Asked by: Luke Evans (Conservative - Hinckley and Bosworth)
Question to the HM Treasury:
To ask the Chancellor of the Exchequer, pursuant to the Answer of 28 January 2026 to Question 107755 on Hospitality Industry VAT, if he will make an assessment of the potential implications for his policies of lessons learned from (a) France, (b) Germany, (c) Italy and (d) the Republic of Ireland on introducing hospitality VAT rates.
Answered by Dan Tomlinson - Exchequer Secretary (HM Treasury)
The Government is aware that some European countries apply reduced VAT rates to hospitality, reflecting different tax systems, policy choices and wider fiscal contexts.
VAT is a broad-based tax on consumption, and the 20 per cent standard rate applies to most goods and services. Reduced rates of VAT come at a significant cost to the Exchequer, reduce the revenue available for vital public services, and must represent value for money for the taxpayer.
The Government keeps all taxes under review, with decisions on VAT rates taken by the Chancellor at fiscal events.
Asked by: Steve Darling (Liberal Democrat - Torbay)
Question to the HM Treasury:
To ask the Chancellor of the Exchequer, what modelling (a) she and (b) the OBR has carried out on the distributional impact of measures on salary sacrifice for pensions in the Autumn Budget 2025.
Answered by Torsten Bell - Parliamentary Secretary (HM Treasury)
A Tax Information and Impact Note (TIIN) was published alongside the introduction of the Bill containing the changes to pensions salary sacrifice.
Almost all – 95% - of those earning £30,000 or less who use salary sacrifice will be entirely unaffected by the changes. 74% of basic rate taxpayers using salary sacrifice will be protected by the cap.
Everyone using salary sacrifice will still benefit from the NICs advantages available up to the £2,000 cap.
Asked by: Beccy Cooper (Labour - Worthing West)
Question to the HM Treasury:
To ask the Chancellor of the Exchequer, what assessment has been made of the potential merits of extending VAT exemption on defibrillators to include purchases of units installed in private homes.
Answered by Dan Tomlinson - Exchequer Secretary (HM Treasury)
The Government currently provides VAT reliefs to aid the purchase of defibrillators.

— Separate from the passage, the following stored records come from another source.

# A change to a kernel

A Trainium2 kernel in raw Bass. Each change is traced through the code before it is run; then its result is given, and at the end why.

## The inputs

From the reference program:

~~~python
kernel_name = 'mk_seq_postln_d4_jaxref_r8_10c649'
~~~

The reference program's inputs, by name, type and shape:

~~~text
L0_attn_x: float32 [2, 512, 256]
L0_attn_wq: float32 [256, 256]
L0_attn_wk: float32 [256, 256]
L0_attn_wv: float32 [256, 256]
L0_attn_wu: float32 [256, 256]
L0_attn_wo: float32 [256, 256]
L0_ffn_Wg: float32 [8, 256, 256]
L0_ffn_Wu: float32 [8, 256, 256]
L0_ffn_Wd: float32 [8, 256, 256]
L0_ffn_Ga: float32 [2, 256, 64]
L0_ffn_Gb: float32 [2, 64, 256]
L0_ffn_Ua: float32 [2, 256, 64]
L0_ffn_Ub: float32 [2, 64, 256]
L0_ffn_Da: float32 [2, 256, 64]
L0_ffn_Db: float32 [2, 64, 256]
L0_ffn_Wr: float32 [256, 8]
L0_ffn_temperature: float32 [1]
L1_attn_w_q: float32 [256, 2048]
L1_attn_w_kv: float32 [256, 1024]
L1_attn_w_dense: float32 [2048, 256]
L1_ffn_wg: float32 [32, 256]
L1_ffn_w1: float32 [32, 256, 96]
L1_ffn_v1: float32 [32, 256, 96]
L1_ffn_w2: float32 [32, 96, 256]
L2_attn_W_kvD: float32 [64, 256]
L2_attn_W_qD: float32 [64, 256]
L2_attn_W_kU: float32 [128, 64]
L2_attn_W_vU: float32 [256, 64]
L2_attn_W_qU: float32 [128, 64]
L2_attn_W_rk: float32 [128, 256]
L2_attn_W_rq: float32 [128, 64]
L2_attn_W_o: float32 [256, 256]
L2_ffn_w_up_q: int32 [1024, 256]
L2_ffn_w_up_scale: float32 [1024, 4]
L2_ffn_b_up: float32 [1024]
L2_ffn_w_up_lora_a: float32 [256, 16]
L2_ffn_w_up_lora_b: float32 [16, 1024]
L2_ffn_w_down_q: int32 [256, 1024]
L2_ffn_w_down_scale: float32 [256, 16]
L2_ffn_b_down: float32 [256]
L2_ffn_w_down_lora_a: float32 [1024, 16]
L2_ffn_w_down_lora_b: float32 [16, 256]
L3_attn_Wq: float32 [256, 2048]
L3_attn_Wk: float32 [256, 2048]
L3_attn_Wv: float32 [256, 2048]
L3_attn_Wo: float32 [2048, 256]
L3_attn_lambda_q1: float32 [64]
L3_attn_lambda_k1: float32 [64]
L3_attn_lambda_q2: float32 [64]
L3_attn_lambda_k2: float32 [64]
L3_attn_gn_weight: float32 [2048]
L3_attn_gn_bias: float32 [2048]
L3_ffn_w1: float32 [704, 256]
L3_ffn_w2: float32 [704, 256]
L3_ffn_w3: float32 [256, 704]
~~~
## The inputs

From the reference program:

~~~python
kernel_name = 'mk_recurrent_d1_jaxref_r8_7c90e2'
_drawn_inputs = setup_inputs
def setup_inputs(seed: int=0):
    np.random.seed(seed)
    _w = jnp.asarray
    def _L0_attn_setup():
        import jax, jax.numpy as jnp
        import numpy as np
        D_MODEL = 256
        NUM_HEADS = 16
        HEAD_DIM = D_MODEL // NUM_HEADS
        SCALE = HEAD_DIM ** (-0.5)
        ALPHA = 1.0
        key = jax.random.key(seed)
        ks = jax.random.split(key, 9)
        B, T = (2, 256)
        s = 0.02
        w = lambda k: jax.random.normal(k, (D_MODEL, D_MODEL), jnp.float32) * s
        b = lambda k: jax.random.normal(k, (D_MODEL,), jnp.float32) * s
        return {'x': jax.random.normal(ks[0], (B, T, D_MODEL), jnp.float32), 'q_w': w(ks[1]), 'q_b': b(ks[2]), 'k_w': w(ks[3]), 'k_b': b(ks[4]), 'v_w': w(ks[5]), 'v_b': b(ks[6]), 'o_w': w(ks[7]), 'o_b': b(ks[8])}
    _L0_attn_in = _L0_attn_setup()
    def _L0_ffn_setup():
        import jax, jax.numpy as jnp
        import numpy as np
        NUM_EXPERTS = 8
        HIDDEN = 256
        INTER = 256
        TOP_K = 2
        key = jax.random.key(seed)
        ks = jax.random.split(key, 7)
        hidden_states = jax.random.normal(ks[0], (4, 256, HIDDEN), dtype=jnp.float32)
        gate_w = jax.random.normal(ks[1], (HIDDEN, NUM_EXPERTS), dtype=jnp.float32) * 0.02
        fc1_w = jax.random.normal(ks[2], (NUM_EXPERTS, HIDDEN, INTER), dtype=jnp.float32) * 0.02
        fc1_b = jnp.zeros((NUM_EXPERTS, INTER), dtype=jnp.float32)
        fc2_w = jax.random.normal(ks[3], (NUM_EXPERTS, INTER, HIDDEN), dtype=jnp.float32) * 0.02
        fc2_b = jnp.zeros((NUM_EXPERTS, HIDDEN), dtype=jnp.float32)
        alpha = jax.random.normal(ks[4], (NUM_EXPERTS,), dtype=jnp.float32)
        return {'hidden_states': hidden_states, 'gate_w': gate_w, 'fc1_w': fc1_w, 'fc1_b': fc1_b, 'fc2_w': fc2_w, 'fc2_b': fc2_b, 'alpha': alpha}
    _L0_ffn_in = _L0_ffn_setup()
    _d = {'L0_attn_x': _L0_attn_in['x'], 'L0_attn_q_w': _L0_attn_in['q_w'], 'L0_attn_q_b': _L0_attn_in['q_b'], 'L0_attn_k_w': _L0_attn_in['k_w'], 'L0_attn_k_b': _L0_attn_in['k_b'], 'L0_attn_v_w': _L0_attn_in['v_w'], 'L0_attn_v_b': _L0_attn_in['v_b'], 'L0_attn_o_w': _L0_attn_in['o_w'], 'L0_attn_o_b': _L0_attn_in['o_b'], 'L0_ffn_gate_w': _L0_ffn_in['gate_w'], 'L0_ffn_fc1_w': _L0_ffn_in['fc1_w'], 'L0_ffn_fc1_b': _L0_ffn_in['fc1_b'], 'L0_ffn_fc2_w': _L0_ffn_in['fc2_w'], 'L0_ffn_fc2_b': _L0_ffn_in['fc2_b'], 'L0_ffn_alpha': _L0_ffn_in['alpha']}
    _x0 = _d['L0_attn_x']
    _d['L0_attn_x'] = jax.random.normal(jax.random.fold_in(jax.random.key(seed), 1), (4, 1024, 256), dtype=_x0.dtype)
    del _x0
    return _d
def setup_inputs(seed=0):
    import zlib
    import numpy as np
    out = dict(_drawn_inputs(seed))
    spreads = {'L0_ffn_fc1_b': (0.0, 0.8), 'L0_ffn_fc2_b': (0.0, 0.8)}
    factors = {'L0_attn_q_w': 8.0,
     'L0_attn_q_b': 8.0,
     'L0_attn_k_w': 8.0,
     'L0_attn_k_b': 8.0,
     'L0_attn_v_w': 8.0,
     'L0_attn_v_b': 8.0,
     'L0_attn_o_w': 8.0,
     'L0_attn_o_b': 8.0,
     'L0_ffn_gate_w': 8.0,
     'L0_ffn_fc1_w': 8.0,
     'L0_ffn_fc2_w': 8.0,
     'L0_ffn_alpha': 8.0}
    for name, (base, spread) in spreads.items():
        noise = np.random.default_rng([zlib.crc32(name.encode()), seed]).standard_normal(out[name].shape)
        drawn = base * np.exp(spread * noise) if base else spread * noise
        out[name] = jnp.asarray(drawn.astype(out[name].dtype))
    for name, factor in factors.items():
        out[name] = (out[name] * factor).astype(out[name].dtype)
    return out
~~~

For example, when an Automated External Defibrillator is purchased with funds provided by a charity and then donated to an eligible body, no VAT is charged. Furthermore, all state schools in England have been fitted with AEDs.
Tax breaks reduce the revenue available for vital public services and must represent value for money for the taxpayer. Exceptions to the standard rate have always been limited and balanced against affordability considerations.

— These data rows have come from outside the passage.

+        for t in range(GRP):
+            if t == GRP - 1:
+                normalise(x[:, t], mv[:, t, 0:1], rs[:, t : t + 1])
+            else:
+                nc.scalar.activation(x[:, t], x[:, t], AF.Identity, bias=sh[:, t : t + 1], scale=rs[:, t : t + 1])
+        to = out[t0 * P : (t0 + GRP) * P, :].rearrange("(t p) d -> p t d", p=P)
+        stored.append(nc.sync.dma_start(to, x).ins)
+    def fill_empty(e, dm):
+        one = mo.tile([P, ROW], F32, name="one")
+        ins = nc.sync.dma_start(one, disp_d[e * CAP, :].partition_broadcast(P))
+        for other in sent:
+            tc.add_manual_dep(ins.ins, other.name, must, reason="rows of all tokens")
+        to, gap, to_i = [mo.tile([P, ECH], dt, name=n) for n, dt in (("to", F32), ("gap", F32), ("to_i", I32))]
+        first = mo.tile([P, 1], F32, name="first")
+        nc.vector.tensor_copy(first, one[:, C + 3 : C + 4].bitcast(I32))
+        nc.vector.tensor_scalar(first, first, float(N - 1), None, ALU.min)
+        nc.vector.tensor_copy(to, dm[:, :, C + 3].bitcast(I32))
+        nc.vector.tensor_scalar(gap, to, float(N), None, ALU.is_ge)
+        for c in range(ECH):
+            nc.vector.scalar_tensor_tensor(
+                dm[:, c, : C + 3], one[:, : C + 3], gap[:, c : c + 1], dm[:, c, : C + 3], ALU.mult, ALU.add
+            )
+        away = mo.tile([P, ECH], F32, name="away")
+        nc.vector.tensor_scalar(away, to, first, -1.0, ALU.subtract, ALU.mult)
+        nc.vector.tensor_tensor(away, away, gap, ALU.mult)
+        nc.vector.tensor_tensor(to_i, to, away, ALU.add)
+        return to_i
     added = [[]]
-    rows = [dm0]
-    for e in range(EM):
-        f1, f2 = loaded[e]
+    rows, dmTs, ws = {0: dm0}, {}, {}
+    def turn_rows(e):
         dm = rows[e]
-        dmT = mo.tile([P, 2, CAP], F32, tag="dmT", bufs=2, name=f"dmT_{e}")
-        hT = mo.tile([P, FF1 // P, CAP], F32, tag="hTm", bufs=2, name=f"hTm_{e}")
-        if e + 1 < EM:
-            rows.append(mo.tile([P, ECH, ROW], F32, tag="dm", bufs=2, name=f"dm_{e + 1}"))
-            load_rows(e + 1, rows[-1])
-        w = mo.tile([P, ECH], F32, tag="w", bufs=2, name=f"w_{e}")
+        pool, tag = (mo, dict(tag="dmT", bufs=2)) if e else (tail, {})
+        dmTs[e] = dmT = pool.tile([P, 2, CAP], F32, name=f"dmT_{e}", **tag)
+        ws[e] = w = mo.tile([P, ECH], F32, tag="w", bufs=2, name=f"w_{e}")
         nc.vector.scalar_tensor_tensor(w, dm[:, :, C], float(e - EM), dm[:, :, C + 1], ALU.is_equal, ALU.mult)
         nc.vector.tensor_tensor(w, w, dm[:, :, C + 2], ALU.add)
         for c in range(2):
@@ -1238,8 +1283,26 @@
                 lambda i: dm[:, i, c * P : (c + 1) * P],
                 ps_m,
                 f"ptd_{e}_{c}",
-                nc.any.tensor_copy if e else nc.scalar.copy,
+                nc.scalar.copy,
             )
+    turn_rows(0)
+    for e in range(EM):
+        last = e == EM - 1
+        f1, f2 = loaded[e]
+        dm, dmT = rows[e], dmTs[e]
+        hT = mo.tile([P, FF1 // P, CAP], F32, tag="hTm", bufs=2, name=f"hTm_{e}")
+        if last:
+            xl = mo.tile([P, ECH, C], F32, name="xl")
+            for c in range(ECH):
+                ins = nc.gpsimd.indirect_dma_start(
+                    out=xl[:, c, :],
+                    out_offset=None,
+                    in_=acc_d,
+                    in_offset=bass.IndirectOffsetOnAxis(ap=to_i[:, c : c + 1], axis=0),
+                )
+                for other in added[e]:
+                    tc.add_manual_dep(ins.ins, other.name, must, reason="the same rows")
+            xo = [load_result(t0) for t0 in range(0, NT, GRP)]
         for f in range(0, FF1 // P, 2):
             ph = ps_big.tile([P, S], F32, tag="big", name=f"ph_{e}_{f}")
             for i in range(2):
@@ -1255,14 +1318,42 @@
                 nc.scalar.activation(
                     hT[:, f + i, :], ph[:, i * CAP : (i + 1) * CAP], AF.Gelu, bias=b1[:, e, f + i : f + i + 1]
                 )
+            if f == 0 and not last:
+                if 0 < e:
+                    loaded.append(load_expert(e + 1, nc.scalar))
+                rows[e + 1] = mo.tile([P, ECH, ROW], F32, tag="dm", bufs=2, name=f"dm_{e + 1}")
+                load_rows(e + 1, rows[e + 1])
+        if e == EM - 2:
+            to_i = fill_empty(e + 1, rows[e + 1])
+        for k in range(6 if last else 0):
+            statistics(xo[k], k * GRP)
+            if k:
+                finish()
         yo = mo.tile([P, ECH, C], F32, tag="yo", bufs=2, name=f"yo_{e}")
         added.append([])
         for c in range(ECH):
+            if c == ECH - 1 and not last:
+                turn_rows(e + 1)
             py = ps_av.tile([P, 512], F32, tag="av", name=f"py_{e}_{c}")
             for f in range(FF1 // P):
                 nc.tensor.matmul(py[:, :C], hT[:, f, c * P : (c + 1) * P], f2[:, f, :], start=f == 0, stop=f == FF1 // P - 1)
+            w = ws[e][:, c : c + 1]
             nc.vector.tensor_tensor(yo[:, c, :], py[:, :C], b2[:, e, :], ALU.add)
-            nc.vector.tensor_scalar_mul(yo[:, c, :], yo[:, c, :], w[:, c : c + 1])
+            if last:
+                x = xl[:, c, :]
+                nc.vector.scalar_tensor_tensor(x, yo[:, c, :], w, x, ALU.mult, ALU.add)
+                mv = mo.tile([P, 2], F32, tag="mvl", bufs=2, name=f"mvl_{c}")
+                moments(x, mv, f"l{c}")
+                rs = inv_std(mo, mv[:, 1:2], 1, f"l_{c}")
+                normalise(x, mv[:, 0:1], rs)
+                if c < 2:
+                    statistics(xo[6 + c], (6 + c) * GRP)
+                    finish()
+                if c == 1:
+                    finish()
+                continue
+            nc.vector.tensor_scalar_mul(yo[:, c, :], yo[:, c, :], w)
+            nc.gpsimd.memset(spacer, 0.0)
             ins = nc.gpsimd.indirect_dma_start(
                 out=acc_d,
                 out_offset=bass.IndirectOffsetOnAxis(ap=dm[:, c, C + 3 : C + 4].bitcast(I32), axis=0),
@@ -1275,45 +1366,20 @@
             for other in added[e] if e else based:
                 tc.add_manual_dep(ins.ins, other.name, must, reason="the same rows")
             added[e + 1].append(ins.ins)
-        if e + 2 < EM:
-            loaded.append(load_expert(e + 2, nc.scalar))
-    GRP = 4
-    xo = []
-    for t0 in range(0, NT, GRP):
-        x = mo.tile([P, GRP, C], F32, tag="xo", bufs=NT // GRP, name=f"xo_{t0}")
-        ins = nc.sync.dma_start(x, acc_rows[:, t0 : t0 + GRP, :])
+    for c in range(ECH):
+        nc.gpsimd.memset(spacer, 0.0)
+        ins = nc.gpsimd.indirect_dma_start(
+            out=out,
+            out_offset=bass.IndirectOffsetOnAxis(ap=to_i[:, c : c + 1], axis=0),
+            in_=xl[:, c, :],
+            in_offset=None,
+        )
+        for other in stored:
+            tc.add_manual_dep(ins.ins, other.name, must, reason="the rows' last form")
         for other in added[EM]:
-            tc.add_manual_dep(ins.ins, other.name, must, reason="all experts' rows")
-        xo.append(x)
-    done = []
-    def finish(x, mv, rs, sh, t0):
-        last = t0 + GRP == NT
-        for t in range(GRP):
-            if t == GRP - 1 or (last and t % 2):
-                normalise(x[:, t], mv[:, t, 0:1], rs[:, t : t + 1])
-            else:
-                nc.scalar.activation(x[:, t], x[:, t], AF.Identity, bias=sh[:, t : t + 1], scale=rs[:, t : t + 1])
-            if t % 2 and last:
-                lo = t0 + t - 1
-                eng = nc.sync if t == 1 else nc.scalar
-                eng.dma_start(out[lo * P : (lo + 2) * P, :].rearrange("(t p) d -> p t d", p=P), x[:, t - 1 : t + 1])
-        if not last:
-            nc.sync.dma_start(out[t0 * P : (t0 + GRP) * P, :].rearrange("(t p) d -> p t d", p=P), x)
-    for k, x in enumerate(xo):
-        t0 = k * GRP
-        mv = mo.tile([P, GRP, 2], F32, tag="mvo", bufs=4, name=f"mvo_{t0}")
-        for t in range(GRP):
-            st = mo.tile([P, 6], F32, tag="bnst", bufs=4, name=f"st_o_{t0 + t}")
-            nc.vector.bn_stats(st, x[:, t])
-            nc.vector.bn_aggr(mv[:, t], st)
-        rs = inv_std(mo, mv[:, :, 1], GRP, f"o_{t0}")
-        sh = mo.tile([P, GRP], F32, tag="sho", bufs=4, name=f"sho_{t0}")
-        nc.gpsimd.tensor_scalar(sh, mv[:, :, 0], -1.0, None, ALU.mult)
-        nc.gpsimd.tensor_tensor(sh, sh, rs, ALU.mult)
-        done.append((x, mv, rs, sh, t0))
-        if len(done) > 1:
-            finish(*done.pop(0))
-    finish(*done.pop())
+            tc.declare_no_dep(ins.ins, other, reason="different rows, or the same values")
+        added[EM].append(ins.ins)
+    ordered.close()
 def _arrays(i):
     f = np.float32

A key consideration for any potential new VAT relief is whether savings would be passed on to the consumer. Evidence suggests that businesses only partially pass on any savings from lower VAT rates.
Asked by: Lizzi Collinge (Labour - Morecambe and Lunesdale)

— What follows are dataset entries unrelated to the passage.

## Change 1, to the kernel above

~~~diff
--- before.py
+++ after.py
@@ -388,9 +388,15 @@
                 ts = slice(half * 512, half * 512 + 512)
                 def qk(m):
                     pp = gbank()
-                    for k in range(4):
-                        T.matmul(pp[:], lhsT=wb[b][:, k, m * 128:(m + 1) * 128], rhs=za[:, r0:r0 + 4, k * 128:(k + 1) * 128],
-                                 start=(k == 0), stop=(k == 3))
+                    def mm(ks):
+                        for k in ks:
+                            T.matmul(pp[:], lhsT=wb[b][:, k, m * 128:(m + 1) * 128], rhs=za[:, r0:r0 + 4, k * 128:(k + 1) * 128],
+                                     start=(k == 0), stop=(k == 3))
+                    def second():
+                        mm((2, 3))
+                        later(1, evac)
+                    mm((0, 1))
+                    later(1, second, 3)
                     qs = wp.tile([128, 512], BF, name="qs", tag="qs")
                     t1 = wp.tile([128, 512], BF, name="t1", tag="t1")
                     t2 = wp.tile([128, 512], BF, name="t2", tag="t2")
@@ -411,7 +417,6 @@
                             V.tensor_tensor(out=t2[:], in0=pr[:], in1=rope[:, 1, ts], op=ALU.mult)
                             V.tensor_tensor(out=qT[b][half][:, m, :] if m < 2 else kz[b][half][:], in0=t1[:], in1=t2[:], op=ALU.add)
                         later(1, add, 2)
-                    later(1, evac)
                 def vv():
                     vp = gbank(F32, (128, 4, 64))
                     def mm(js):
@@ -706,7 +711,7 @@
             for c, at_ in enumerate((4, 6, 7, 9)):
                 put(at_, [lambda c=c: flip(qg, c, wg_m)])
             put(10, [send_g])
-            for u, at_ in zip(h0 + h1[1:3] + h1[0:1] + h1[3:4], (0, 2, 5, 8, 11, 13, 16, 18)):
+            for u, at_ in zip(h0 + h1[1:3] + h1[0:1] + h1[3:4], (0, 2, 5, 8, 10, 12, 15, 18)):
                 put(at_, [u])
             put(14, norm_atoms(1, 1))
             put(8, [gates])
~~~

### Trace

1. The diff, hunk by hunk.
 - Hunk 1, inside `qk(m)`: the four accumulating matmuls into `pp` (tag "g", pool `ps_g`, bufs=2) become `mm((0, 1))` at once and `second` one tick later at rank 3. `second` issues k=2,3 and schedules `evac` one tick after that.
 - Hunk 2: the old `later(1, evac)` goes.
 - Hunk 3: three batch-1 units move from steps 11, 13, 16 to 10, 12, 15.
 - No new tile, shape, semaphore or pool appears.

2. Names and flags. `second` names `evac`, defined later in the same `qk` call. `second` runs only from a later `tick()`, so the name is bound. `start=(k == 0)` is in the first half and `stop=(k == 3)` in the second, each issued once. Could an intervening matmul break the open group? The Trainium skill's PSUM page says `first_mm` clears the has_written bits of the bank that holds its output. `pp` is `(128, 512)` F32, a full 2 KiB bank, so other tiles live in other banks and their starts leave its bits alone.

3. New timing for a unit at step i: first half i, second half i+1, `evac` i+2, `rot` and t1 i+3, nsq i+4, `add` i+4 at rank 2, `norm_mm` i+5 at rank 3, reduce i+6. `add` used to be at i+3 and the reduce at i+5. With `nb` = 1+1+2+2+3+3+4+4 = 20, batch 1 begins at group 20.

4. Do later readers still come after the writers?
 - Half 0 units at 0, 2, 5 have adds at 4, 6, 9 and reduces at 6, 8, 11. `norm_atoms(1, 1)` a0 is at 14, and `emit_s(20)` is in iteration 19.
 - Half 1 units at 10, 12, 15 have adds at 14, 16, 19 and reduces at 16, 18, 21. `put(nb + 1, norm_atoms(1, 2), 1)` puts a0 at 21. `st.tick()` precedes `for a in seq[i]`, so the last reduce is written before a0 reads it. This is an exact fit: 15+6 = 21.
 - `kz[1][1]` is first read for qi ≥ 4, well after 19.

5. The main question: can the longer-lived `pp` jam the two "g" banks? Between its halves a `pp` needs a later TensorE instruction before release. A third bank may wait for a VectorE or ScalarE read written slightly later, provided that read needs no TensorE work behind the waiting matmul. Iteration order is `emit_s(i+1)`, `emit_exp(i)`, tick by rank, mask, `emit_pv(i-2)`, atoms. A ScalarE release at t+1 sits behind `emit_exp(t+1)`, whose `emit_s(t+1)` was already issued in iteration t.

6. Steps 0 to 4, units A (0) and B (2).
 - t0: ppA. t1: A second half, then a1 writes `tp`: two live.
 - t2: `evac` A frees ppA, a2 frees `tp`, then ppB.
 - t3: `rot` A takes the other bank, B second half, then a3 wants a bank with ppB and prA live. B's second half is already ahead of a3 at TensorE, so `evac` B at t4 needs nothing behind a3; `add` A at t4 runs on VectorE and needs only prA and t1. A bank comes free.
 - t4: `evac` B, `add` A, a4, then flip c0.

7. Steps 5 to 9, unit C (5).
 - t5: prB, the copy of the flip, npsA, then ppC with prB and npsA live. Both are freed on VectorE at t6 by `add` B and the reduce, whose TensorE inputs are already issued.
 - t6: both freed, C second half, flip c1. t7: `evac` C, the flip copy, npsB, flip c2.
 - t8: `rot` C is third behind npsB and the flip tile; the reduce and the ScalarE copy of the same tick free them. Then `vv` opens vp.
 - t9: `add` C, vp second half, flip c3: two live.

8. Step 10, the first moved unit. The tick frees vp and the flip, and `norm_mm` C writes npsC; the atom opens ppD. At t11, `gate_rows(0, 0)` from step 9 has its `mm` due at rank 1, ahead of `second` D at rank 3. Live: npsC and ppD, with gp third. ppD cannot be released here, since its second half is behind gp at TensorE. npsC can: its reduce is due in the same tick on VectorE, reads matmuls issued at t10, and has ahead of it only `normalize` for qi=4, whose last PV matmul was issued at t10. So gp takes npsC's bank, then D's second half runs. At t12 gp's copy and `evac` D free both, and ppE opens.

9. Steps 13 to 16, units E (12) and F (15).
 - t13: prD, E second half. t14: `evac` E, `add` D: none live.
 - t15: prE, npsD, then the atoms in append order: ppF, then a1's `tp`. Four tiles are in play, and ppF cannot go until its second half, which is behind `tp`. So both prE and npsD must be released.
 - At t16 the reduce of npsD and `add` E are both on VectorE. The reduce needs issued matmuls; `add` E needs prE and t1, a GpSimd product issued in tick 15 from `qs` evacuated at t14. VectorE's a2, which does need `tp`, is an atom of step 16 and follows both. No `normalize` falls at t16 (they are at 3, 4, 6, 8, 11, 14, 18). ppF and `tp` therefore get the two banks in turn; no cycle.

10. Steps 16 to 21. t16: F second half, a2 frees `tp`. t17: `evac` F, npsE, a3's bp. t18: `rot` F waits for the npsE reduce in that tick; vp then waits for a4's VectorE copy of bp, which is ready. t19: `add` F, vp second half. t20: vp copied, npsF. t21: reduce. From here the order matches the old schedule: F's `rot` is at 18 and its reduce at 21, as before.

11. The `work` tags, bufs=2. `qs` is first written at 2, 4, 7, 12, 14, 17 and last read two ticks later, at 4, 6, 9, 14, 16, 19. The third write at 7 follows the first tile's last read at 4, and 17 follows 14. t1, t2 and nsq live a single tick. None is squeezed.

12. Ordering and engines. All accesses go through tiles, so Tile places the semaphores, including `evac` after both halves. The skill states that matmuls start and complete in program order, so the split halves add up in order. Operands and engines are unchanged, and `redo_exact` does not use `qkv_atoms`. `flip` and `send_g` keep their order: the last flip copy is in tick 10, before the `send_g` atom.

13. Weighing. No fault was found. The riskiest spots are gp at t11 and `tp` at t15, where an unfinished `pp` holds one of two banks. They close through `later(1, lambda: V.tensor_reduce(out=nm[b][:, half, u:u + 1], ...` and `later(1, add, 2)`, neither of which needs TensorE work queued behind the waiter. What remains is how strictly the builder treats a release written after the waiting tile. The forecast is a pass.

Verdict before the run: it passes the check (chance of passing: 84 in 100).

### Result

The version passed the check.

Question to the HM Treasury:
To ask the Chancellor of the Exchequer, what assessment she has made of the potential merits of abolishing VAT on defibrillators.
Answered by Dan Tomlinson - Exchequer Secretary (HM Treasury)
The Government currently provides VAT reliefs to aid the purchase of defibrillators. For example, when an Automated External Defibrillator is purchased with funds provided by a charity and then donated to an eligible body, no VAT is charged. Furthermore, all state schools in England have been fitted with AEDs.
Tax breaks reduce the revenue available for vital public services and must represent value for money for the taxpayer. Exceptions to the standard rate have always been limited and balanced against affordability considerations.
A key consideration for any potential new VAT relief is whether savings would be passed on to the consumer. Evidence suggests that businesses only partially pass on any savings from lower VAT rates.